Only the lines from the start of the data through the one containing "- **GpSimd at" belong in your answer; return them exactly.

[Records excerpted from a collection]
┏━━

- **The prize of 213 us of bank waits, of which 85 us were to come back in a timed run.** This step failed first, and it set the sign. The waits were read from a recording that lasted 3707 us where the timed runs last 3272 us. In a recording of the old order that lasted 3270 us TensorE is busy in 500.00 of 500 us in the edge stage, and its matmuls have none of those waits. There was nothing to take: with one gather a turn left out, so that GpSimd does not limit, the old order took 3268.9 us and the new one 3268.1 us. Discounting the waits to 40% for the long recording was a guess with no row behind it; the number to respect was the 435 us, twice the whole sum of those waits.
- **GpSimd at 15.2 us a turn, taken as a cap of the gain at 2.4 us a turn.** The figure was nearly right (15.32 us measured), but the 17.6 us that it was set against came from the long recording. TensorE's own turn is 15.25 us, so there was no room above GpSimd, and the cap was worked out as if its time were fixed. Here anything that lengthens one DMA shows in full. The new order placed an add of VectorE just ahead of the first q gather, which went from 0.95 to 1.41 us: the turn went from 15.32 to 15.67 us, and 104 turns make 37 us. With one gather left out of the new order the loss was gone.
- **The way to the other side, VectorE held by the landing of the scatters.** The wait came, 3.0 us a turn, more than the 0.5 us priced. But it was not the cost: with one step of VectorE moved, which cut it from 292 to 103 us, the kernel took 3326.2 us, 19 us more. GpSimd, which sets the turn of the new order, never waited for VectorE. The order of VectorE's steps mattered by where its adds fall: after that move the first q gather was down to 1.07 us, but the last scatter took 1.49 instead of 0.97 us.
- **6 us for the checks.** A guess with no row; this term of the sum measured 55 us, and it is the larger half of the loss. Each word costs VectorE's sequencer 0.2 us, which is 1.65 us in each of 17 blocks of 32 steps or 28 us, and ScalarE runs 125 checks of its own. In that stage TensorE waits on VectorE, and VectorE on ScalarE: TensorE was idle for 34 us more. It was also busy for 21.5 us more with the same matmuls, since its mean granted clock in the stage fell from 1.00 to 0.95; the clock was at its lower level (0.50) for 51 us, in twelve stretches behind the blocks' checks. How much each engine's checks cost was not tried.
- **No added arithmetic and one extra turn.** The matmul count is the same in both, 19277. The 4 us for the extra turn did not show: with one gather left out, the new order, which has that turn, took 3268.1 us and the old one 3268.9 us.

┗━━

▶ **WRITTEN RESPONSE**
- **The prize of 213 us of bank waits, of which 85 us were to come back in a timed run.** This step failed first, and it set the sign. The waits were read from a recording that lasted 3707 us where the timed runs last 3272 us. In a recording of the old order that lasted 3270 us TensorE is busy in 500.00 of 500 us in the edge stage, and its matmuls have none of those waits. There was nothing to take: with one gather a turn left out, so that GpSimd does not limit, the old order took 3268.9 us and the new one 3268.1 us. Discounting the waits to 40% for the long recording was a guess with no row behind it; the number to respect was the 435 us, twice the whole sum of those waits.
- **GpSimd at 15.2 us a turn, taken as a cap of the gain at 2.4 us a turn.** The figure was nearly right (15.32 us measured), but the 17.6 us that it was set against came from the long recording. TensorE's own turn is 15.25 us, so there was no room above GpSimd, and the cap was worked out as if its time were fixed. Here anything that lengthens one DMA shows in full. The new order placed an add of VectorE just ahead of the first q gather, which went from 0.95 to 1.41 us: the turn went from 15.32 to 15.67 us, and 104 turns make 37 us. With one gather left out of the new order the loss was gone.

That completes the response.